Quindici giorni dopo il ritorno, caro Genoa che dormisti nell’albergo di Penny Lane, eri invitato a Anfield, senza la paura di essere lì, in un tempio, dentro un’atmosfera antica, intrisa di cuoio e dal dolore di stinchi tacchettati. Ma quel Genoa era un meccanismo perfetto, da Capitan Signorini a Ruotolo, da Torrente al geometra Bortolazzi. E da perfetta acqua cheta nel vento di bonaccia, i rossoblù in maglia da trasferta, sfiammarono le velleità di rimonta del Liverpool. Una manovra ad ampio raggio, suggerita da Onorati e rifinita da Ruotolo offrì ad Aguilera lo spiraglio per il diagonale vincente. Un anatroccolo che fece piangere migliaia di occhi assiepati nella "Kop". Carlos “Pato” Aguilera, talento nato nella crepuscolare Montevideo, racchiuso in un metro/sessanta e qualcosa, rapido ed ispido, che dopo la polvere del muro di Berlino, sulle ali del "Wind of Change", si vide accoppiare un gigante ceco dai lunghi capelli sulle spalle e l’aria da bassista, con ottime referenze ai Mondiali italiani: Thomas Skuhravy. Nella ripresa, il Liverpool si buttò in avanti con la bava alla bocca. Rush, di testa, sorprese l'estremo Simone Braglia a capo dell'ennesimo corner e ridette linfa all’Anfìeld. Verso la porta del Genoa cominciò a piovere di tutto ma Braglia sventerà l’impossibile meritandosi una nicchia nella cattedrale. Jones, Rush, Barnes, il danesone Moelby, si metteranno le mani nei capelli, storditi dalle parate di quel mortale che osava sfidare gli dei nel loro santuario. Poi il Genoa cucirà il capolavoro in una “lectio contropiedis” da manuale: Skuhravy toccò per Eranio che guadagnò metri palla al piede smistando la palla dalle parti del solito Aguilera puntuale a rimettere la sua firma sul secondo centro. Il tecnico Bagnoli aggiungerà quest’impresa alla sua personale lista di prodigi. Osvaldo Bagnoli, figlio della Milano operaia, poco da bere, e molto da lavorare, che ascoltava “ticket to ride” ma anche “il ragazzo della via Gluk”, ruspante, pratico, nel senso migliore del termine, nella fedeltà alle umili origini portata come una medaglia al pari dell'etichetta vagamente ironica applicatagli all'epoca dei primi successi in Serie A: "il mago della Bovisa", là dove i pomeriggi avevano il sapore schietto delle partitelle con gli amici a piedi nudi sul prato..

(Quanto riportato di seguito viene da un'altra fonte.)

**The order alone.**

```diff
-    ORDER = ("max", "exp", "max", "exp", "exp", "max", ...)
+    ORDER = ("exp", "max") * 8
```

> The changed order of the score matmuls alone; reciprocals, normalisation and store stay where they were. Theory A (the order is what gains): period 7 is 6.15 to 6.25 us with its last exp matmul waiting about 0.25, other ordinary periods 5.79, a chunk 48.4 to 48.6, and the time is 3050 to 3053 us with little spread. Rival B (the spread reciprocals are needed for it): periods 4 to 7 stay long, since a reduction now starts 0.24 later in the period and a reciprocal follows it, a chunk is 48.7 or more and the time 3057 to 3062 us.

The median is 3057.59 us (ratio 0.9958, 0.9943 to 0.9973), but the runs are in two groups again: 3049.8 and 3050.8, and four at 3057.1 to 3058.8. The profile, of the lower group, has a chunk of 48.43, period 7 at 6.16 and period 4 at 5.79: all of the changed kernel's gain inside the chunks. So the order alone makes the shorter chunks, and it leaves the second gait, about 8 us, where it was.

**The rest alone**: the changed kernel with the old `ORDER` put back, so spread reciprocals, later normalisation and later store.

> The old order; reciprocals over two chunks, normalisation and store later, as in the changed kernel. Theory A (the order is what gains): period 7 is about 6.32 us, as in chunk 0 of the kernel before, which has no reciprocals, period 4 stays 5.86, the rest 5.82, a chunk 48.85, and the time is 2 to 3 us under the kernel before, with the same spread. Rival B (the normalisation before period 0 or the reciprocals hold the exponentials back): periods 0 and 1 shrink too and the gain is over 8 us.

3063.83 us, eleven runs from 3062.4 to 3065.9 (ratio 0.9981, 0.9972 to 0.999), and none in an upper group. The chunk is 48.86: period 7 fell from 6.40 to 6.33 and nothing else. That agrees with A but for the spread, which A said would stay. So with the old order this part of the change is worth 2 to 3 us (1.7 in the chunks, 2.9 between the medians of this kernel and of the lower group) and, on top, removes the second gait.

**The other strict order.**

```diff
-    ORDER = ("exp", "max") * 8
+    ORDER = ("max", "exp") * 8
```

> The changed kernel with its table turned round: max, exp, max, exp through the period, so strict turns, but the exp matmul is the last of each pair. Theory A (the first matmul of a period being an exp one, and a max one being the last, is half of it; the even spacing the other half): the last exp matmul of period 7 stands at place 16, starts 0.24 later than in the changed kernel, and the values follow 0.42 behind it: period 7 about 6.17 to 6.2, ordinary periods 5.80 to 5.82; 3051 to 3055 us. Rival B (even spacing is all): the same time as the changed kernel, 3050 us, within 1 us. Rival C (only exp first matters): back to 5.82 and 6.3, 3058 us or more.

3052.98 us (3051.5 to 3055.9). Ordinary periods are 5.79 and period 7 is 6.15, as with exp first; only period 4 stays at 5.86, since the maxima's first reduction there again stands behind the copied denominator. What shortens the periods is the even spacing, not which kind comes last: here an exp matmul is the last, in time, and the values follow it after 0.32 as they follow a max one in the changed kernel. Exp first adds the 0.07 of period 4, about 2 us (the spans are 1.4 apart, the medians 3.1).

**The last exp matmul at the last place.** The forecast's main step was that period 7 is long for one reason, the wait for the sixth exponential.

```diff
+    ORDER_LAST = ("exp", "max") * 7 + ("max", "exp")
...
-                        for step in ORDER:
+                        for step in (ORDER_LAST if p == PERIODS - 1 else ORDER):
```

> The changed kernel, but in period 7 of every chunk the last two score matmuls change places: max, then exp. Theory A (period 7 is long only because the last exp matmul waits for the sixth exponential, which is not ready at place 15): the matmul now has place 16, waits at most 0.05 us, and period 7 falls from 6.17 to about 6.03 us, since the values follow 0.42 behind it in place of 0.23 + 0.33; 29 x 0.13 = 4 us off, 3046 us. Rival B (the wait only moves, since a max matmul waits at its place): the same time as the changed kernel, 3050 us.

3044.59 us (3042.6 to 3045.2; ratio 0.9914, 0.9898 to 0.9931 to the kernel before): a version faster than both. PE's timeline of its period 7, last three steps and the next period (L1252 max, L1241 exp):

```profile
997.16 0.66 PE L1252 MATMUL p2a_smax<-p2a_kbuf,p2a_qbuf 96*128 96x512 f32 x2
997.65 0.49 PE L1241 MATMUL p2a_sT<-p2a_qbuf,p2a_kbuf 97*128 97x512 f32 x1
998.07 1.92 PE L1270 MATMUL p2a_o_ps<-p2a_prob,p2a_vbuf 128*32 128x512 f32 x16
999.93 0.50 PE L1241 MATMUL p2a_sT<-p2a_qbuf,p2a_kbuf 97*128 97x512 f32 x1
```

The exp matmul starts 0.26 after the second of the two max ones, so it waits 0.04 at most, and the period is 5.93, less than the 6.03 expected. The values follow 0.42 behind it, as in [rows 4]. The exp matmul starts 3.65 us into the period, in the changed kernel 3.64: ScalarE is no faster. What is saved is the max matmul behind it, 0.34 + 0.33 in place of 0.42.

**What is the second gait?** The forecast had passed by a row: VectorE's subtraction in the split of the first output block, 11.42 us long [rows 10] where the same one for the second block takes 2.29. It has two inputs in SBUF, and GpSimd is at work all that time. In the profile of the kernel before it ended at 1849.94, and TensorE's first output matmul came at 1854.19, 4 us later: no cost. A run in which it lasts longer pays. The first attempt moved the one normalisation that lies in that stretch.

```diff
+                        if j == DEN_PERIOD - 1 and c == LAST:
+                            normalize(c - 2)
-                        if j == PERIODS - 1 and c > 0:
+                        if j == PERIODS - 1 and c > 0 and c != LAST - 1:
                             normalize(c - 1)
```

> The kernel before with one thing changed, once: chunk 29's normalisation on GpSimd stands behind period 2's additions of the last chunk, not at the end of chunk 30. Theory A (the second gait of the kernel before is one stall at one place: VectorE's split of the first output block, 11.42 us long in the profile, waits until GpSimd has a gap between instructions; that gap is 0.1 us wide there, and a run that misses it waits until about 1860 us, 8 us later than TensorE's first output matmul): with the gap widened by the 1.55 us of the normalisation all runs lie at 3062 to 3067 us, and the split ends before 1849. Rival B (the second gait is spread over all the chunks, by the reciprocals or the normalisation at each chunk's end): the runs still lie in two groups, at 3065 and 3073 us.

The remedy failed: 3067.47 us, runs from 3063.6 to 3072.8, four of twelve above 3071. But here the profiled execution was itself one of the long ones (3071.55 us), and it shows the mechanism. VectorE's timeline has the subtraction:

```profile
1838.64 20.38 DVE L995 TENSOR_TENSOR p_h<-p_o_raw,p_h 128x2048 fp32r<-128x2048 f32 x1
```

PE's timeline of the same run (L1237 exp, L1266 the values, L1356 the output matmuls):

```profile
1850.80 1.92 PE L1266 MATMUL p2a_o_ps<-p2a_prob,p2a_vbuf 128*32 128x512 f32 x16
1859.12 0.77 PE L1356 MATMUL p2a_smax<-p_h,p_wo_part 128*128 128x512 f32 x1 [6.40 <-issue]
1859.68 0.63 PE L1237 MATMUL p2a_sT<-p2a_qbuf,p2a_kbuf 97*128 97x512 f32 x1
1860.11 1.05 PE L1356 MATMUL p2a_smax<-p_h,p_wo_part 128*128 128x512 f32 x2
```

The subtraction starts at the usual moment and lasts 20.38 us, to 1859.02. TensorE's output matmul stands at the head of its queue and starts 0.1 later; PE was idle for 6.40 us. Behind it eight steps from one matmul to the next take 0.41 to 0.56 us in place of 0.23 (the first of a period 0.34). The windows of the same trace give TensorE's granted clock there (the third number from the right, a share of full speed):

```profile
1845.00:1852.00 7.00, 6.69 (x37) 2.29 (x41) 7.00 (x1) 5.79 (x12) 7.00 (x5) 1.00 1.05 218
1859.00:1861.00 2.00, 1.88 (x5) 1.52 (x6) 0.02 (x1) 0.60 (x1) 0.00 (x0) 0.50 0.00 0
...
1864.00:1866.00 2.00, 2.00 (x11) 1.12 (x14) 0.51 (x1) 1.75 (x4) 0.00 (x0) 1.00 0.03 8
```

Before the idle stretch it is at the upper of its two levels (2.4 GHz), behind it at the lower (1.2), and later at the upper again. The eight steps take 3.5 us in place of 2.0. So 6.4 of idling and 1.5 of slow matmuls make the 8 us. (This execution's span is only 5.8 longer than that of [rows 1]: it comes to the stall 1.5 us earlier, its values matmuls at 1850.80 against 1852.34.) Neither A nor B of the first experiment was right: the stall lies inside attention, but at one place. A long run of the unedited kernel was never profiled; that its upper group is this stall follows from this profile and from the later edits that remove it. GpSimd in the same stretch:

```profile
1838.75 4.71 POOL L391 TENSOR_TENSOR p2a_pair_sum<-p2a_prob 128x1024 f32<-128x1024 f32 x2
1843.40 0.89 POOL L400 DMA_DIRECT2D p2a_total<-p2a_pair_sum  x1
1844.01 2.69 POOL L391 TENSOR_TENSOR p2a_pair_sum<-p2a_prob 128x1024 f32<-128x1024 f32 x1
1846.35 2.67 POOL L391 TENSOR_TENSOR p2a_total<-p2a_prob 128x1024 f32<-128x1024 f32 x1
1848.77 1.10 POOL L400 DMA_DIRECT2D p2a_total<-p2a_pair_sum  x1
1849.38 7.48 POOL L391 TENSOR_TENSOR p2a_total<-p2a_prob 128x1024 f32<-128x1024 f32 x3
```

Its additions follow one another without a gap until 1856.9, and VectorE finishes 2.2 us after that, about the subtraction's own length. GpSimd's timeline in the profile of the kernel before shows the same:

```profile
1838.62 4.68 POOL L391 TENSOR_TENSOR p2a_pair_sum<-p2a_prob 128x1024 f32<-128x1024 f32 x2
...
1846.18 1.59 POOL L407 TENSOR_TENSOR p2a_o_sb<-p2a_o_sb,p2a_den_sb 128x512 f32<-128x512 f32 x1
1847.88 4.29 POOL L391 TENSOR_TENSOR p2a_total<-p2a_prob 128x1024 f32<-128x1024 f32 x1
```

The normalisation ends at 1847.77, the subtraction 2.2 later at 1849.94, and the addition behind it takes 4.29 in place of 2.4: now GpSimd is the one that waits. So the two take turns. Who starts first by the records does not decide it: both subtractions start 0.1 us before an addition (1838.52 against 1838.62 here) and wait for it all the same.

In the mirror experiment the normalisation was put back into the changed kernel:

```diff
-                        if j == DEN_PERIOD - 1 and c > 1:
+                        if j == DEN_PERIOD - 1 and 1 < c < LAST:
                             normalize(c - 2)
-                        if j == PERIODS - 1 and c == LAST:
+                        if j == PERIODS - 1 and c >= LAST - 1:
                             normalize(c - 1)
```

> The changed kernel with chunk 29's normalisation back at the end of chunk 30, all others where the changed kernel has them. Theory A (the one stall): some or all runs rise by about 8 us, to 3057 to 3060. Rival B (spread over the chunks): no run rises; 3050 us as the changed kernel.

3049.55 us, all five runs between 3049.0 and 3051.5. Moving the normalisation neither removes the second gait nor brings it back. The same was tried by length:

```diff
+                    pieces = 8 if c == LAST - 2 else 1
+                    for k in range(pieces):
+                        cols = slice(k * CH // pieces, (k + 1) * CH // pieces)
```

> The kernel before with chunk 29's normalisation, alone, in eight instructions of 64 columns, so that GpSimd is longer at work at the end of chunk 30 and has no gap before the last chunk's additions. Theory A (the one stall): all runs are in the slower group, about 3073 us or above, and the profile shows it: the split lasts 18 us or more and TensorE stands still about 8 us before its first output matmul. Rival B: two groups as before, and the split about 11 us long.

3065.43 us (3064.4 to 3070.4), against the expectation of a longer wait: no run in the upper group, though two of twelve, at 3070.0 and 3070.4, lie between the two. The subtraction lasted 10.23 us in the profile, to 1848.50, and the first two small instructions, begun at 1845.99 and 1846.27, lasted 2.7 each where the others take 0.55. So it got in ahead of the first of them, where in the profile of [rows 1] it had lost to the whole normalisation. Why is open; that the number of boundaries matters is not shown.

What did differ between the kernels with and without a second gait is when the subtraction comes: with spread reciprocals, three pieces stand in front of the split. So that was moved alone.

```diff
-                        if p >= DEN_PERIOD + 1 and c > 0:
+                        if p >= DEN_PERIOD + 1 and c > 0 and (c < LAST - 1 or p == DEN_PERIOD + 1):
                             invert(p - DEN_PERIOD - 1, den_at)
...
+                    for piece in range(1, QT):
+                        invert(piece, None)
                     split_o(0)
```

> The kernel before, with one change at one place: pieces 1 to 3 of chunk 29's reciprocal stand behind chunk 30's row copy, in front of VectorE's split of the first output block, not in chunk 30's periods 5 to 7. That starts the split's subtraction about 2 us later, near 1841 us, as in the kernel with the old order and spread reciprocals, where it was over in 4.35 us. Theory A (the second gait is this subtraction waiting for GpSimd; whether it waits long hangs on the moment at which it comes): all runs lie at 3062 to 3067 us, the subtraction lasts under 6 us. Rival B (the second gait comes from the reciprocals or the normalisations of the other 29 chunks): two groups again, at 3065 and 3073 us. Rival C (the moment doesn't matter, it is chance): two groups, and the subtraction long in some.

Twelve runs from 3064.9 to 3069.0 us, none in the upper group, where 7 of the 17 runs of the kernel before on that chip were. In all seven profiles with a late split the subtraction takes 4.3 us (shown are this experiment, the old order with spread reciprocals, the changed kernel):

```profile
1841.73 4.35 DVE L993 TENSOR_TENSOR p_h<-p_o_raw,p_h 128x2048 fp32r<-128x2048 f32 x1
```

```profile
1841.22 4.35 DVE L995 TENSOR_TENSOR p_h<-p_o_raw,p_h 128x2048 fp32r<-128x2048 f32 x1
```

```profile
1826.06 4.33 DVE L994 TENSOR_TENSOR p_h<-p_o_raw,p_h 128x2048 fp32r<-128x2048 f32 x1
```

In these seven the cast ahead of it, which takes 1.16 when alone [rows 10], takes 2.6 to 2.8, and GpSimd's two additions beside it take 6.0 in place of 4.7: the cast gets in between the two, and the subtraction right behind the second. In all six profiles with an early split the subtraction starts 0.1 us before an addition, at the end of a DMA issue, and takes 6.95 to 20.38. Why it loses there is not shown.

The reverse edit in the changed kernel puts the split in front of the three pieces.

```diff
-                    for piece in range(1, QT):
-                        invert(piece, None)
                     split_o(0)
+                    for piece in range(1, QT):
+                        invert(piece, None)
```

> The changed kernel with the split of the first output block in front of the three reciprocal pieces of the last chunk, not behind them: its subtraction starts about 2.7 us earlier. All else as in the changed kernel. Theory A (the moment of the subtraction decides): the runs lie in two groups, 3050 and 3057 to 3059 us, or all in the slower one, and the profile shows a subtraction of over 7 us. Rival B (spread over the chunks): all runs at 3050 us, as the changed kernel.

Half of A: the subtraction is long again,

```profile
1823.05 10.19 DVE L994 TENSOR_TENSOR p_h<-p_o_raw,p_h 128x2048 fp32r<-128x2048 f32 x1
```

“Tra questa gente che osserva e si lamenta, pure Colombo è stato uno fra cento, e adesso in mare veleggia la rumenta, strana, Genova. Io questa notte ti vorrei parlare, e invece parto per mandarti a dire, che tu sei bella, sì, ma da ricordare. Bella più che mai. Non mi basta un blues per averti un pò di più, Genoa, you are red and blue.”